The faith in scientific government may seem absurd today, but much of our public policy is still built around the statistics game. Partly, this is because quantitative measures are generally easy to analyze and explain. If the police report that crime rates rose by 5%, we all understand what that means, and we can draw general conclusions on how to respond. Plus, statistics just seem so damn rational and authoritative, not like those touchy-feely qualitative observations. Decision-makers, bureaucrats, and the public all crave certainty, or at least a close facsimile.

But numbers can be wrong. Or to be more precise, people are lying liars who make up numbers to “prove” whatever they want to prove.

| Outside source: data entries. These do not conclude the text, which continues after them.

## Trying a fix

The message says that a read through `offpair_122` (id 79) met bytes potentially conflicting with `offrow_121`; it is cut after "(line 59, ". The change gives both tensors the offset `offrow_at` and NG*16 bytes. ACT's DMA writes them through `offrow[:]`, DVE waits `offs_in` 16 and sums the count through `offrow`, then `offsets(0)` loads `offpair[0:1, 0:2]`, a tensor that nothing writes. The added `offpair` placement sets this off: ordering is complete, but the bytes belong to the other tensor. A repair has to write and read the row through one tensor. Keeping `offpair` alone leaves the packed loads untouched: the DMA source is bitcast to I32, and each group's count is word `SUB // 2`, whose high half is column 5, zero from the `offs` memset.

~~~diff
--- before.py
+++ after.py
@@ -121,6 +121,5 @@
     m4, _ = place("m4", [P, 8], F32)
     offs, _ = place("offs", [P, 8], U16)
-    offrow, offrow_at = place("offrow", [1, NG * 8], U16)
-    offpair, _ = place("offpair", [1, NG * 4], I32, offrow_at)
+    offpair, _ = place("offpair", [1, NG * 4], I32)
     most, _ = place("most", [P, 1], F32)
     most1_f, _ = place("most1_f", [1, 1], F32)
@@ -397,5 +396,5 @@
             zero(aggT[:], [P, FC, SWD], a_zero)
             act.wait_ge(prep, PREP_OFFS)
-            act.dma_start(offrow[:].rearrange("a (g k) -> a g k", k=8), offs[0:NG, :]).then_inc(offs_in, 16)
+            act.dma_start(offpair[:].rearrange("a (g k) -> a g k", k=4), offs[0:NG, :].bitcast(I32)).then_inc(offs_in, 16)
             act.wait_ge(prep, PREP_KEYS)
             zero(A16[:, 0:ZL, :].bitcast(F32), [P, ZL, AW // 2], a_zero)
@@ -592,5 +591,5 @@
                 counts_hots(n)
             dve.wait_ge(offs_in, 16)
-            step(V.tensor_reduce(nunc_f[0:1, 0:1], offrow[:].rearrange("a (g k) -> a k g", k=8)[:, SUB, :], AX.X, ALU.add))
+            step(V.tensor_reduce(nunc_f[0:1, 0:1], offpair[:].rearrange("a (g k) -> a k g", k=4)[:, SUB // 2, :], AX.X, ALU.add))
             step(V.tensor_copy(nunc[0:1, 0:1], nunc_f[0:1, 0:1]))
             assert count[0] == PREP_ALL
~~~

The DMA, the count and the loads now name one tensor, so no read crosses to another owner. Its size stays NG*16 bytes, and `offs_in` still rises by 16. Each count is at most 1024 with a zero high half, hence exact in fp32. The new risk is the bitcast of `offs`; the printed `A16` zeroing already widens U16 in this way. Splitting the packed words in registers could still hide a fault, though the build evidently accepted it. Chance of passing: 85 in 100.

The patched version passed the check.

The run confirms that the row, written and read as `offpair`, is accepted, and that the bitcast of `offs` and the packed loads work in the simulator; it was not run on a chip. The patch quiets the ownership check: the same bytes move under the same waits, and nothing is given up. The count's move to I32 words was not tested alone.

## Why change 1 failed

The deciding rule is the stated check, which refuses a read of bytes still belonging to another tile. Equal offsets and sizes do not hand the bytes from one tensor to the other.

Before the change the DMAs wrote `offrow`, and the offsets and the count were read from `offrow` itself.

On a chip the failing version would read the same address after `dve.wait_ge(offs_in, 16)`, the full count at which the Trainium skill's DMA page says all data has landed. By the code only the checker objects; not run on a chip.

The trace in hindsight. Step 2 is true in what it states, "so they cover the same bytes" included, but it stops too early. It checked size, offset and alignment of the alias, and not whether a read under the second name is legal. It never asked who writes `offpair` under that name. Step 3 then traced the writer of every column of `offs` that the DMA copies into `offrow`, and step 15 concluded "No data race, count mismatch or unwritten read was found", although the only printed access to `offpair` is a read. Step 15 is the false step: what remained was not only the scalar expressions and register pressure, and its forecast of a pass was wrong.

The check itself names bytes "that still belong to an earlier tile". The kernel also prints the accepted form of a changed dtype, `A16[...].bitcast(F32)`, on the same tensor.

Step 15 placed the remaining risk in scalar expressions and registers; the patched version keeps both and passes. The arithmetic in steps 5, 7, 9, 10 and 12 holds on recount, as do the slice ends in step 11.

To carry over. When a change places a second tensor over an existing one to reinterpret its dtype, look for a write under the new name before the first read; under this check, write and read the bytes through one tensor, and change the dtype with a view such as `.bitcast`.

In “The Wire,” the public institutions of Baltimore are constantly “juking the stats,” a term referring to various methods by which they falsify statistical data to show progress where there is none, all while the city continues to crumble around them.

While the series creators have plenty of bile for every aspect of Baltimore’s government, none of the institutions are criticized as thoroughly as the Police Department. The Department is portrayed as the apotheosis of public sector dysfunction, and juking the stats is hardwired into its institutional DNA. On several occasions, Commissioner Burrell alters statistical data so as to gloss over the embarrassingly high rates of violent crime. The simplest way that police departments juke the stats is by re-classifying reported crimes as less serious offenses (as an example, aggravated assaults become assaults). The only crime that can’t be downgraded in this manner is homicide, for obvious reasons. This was why Burrell and Rawls were obsessed with the “clearance rate” (the number of murders solved), and homicide detectives concerned about their clearance numbers looked for ways to avoid investigating a (potentially unsolvable) murder, such as by dumping the bodies on another jurisdiction (as with the bodies of the dead prostitutes in season 2).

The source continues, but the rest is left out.